Il arrive que des NP considérées comme acquises, et donc traitées spécifiquement,
soient reconnues tardivement comme étant génétiques.
Dans l’attente d’études automatisées, nous pensons que l’analyse fine d’une biopsie
nerveuse peut parfois orienter vers tel ou tel gène. En respectant certaines règles
simples, les prélèvements peuvent être transportés et adressés aux quelques laboratoires
spécialisés, qui sont en nette diminution. Trop de biopsies sont encore réalisées dans
de mauvaises conditions techniques : artéfacts de fixation, d’orientation des blocs,
techniques réalisées insuffisantes, etc. L’interprétation est alors délicate, sinon
impossible. L’examen ultrastructural peut être indispensable pour visualiser des dépôts
trop petits pour être visibles en microscopie optique, pour authentifier une surcharge
(neurolipidose, intoxication médicamenteuse) ou une anomalie de la compaction
myélinique (DM, mutation P0), éléments parfois déterminants pour le diagnostic
étiologique et pour le traitement.
Un grand nombre de NP évoluent dans un contexte de pathologie générale ou peuvent
le révéler.
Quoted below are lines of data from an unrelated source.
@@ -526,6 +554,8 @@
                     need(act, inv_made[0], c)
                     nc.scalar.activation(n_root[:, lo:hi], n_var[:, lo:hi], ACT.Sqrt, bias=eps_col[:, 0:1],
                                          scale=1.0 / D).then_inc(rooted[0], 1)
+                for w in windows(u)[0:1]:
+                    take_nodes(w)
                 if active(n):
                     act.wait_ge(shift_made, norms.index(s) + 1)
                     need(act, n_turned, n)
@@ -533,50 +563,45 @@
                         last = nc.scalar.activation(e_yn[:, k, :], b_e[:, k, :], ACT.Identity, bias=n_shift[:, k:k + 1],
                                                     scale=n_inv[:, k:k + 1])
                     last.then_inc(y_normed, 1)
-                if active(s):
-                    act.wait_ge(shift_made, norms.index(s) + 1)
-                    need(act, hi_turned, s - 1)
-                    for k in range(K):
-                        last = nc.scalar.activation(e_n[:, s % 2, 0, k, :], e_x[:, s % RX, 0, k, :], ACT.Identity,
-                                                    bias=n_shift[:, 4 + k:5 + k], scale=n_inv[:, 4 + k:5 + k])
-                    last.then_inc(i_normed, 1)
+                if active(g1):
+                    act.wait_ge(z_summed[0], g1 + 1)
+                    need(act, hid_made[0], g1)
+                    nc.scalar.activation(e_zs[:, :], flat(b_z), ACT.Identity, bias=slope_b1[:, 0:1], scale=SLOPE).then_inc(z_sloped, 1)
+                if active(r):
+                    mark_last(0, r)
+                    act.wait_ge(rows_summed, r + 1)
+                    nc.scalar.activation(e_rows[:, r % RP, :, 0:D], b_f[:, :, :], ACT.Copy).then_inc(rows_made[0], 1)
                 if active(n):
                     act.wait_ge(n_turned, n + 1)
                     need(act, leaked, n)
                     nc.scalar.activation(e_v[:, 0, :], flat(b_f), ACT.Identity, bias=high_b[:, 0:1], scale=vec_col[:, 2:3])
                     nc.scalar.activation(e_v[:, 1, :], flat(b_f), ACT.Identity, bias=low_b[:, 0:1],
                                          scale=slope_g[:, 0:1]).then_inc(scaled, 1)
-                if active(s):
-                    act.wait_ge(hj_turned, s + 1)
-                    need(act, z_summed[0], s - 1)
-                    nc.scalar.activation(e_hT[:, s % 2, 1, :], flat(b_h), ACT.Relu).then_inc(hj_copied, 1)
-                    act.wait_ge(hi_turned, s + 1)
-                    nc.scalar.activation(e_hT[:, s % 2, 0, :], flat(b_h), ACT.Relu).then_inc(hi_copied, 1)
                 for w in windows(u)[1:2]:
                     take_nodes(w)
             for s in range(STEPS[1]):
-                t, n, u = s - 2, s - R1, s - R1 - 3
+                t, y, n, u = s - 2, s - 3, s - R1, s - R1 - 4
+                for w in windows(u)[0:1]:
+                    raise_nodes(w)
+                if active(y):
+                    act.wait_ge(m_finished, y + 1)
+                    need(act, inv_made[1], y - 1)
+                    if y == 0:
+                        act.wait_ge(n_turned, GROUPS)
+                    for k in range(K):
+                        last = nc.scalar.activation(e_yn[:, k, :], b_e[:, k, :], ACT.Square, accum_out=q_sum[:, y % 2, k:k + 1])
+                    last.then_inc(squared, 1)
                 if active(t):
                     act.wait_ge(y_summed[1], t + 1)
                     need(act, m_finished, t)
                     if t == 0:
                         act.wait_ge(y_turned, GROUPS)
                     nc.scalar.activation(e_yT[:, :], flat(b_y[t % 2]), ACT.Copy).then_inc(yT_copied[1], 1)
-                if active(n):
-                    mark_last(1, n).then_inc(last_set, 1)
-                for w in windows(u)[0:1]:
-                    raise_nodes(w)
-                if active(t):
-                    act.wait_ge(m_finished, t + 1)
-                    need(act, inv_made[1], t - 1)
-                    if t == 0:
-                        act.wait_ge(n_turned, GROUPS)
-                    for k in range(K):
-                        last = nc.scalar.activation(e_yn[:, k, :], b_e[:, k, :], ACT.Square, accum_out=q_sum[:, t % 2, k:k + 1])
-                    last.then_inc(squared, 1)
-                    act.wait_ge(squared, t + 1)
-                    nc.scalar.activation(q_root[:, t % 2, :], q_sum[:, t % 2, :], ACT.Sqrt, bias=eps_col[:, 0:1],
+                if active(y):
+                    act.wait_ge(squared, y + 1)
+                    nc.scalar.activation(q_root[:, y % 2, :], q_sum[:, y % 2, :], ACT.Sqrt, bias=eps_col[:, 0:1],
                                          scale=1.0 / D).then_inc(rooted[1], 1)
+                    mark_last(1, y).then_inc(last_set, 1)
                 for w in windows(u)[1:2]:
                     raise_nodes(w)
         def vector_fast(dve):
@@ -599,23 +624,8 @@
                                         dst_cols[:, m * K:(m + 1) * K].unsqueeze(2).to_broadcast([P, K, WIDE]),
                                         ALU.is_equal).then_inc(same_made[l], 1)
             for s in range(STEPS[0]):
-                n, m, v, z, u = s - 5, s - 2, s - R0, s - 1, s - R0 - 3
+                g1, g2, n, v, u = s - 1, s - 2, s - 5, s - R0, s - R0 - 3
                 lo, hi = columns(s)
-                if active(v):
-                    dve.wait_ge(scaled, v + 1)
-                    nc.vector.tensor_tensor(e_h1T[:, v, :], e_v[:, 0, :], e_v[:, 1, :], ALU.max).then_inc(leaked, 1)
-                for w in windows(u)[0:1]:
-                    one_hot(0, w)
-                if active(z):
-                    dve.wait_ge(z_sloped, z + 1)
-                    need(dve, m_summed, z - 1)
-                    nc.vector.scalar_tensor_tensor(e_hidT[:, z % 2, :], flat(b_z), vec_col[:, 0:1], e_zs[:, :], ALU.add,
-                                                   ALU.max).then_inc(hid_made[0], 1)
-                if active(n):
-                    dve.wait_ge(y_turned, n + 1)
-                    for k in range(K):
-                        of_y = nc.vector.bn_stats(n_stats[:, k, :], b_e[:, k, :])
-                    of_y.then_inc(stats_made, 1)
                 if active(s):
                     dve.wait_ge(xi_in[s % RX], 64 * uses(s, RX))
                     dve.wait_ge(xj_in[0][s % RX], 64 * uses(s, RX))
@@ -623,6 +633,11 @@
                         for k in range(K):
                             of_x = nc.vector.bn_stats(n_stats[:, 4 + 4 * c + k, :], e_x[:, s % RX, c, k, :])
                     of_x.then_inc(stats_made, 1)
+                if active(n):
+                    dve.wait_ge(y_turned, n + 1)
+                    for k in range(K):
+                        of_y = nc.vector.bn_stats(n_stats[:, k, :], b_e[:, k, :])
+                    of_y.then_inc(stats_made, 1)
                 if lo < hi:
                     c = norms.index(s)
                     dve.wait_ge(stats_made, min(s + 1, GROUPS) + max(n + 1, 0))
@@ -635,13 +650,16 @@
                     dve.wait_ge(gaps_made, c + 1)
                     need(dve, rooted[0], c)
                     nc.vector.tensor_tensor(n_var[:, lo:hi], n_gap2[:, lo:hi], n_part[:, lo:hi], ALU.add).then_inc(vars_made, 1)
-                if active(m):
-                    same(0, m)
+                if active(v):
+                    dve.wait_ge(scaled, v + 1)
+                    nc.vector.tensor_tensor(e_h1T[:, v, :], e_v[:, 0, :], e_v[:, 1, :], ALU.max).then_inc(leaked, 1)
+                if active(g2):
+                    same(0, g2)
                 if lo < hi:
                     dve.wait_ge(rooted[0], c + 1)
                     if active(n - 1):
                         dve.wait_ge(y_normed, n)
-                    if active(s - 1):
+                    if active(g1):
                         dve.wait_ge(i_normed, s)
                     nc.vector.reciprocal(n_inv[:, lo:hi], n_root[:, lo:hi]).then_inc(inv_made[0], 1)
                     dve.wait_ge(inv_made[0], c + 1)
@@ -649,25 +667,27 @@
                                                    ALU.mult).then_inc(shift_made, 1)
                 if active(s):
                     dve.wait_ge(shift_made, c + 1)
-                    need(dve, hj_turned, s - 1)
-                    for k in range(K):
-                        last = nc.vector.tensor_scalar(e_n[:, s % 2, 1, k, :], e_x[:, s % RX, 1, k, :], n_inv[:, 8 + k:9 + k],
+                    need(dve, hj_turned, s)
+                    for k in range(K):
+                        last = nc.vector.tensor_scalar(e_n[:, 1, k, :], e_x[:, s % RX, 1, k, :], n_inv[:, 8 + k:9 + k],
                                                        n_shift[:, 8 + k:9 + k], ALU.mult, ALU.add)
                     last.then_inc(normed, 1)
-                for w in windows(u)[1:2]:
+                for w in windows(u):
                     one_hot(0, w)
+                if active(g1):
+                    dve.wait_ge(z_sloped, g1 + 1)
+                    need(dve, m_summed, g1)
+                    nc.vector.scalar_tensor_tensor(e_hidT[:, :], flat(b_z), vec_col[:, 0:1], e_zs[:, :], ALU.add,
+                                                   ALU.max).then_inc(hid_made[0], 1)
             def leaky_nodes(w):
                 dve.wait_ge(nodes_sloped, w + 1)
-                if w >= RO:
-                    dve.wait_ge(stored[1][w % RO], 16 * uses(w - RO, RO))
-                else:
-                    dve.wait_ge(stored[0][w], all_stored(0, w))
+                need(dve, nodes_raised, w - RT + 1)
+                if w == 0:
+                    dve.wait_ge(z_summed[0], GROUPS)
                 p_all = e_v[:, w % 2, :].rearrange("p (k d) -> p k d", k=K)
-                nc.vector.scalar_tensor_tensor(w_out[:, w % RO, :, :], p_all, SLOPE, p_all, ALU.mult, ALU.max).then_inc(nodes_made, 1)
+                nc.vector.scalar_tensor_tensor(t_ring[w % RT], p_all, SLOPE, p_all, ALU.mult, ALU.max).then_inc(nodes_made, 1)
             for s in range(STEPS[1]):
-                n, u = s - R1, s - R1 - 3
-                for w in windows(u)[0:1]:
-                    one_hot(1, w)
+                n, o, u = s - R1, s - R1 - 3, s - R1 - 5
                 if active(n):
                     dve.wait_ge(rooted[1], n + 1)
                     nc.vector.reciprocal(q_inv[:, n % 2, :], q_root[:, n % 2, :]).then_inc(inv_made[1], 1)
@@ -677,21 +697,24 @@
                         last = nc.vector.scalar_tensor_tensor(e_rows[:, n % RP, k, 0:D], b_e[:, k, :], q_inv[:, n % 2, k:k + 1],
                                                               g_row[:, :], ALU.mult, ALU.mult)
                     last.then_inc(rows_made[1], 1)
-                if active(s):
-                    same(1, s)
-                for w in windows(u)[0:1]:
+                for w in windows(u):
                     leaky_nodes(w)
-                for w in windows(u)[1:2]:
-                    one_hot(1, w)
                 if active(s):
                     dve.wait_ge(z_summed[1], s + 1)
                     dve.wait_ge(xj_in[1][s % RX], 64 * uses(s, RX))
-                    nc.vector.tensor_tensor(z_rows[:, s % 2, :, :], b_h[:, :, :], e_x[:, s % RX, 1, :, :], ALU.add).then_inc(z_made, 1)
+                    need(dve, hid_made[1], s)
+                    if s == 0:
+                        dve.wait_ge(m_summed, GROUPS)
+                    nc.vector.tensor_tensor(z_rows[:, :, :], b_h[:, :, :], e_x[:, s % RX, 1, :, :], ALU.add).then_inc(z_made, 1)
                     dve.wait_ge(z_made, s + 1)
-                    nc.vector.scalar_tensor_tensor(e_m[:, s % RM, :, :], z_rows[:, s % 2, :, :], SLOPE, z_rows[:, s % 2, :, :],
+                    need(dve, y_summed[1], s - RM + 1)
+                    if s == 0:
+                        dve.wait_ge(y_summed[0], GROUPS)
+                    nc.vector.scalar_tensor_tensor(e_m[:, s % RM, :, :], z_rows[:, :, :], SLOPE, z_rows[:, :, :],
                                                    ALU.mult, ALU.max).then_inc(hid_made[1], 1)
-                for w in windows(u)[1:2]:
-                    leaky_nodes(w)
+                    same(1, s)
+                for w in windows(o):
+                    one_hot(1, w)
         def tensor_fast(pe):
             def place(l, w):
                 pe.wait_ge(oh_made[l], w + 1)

Il peut s’agir entre autres d’un diabète, d’une DM, d’une collagénose, etc.
Pour chacune de ces causes, il existe des mécanismes variés. Si l’on considère les DM,
l’association à une NP peut être fortuite. Néanmoins, les mécanismes suivants doivent
être évoqués : chimiothérapie, anticorps anti-MAG, syndrome POEMS. Seule la biopsie
pourra authentifier la présence de cellules malignes (lymphome), de dépôts
d’immunoglobuline pathologique dans l’endonèvre et/ou entre les lamelles myéliniques,
et d’amylose. La détermination du mécanisme permettra non seulement d’affirmer
l’étiologie, c’est-à-dire un lien direct ou indirect (PIDC) à la DM, mais conduira
aussi à un traitement parfois spécifique. La prise en compte de certains facteurs
environnementaux – toxiques divers, milieu dit “tropical”, hospitalisation prolongée
en réanimation, etc. – doit conduire à des attitudes préventives, bien que nous
connaissions peu les mécanismes de ces NP.
Il nous semble que désormais la fréquence des NP dites “idiopathiques” devrait encore
beaucoup régresser dans les années à venir.